Segment Start: Data for review
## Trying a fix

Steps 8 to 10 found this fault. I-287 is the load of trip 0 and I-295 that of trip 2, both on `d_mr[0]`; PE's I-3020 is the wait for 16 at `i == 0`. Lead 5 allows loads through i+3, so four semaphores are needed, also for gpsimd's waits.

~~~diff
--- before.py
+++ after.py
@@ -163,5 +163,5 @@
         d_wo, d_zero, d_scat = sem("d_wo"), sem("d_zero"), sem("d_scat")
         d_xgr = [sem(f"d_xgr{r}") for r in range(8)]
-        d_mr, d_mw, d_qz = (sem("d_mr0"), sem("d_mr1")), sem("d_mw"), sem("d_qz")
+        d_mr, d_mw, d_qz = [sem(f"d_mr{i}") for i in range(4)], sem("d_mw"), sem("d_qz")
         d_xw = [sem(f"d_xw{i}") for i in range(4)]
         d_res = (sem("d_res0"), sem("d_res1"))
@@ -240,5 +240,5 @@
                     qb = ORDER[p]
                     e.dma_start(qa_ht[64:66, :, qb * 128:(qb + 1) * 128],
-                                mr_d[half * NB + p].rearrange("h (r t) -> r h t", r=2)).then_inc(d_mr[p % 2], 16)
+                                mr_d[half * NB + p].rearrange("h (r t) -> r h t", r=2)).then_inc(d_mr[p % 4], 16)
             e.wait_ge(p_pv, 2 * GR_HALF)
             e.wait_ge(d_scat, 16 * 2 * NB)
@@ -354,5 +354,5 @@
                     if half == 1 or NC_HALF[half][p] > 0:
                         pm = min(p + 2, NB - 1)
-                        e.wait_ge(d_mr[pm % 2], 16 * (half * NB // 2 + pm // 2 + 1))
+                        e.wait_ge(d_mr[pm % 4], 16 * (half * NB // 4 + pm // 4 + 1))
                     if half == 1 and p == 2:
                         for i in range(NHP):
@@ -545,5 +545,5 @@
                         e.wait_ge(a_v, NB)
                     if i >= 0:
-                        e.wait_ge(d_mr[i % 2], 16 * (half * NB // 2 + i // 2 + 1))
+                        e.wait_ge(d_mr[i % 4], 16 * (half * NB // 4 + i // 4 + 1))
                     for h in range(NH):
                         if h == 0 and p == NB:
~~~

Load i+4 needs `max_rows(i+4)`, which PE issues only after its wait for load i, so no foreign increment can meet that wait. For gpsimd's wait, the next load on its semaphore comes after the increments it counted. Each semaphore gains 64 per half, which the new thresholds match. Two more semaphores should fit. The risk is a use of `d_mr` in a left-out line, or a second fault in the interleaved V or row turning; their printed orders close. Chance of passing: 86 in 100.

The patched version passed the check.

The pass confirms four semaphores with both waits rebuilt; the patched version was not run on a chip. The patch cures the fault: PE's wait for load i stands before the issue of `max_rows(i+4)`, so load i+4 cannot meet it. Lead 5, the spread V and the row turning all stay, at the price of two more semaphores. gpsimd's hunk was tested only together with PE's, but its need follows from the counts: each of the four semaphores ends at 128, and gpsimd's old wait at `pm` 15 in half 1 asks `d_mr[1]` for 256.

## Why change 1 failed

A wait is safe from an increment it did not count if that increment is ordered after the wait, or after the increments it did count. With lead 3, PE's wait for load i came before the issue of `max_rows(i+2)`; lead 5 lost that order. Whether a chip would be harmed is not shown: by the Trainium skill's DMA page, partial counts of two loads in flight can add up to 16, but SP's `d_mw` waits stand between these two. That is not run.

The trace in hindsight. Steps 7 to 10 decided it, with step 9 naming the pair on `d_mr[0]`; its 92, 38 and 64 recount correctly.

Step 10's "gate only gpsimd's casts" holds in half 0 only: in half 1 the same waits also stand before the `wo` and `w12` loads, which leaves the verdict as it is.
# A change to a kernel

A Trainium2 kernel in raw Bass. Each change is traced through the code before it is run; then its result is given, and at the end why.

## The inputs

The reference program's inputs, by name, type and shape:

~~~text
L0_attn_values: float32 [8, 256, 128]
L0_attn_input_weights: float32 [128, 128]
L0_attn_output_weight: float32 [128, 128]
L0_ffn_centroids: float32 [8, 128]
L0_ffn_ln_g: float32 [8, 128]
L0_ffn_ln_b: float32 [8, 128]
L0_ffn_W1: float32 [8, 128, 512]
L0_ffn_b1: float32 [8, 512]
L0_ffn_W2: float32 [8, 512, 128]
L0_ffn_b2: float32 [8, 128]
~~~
Segment End: Data for review
Exercise prompt → Output exactly the lines of the material above from the one containing "4 + pm // 4 + 1))" up to and including the one containing "## Why change 1 failed".

Completed task →
+                        e.wait_ge(d_mr[pm % 4], 16 * (half * NB // 4 + pm // 4 + 1))
                     if half == 1 and p == 2:
                         for i in range(NHP):
@@ -545,5 +545,5 @@
                         e.wait_ge(a_v, NB)
                     if i >= 0:
-                        e.wait_ge(d_mr[i % 2], 16 * (half * NB // 2 + i // 2 + 1))
+                        e.wait_ge(d_mr[i % 4], 16 * (half * NB // 4 + i // 4 + 1))
                     for h in range(NH):
                         if h == 0 and p == NB:
~~~

Load i+4 needs `max_rows(i+4)`, which PE issues only after its wait for load i, so no foreign increment can meet that wait. For gpsimd's wait, the next load on its semaphore comes after the increments it counted. Each semaphore gains 64 per half, which the new thresholds match. Two more semaphores should fit. The risk is a use of `d_mr` in a left-out line, or a second fault in the interleaved V or row turning; their printed orders close. Chance of passing: 86 in 100.

The patched version passed the check.

The pass confirms four semaphores with both waits rebuilt; the patched version was not run on a chip. The patch cures the fault: PE's wait for load i stands before the issue of `max_rows(i+4)`, so load i+4 cannot meet it. Lead 5, the spread V and the row turning all stay, at the price of two more semaphores. gpsimd's hunk was tested only together with PE's, but its need follows from the counts: each of the four semaphores ends at 128, and gpsimd's old wait at `pm` 15 in half 1 asks `d_mr[1]` for 256.

## Why change 1 failed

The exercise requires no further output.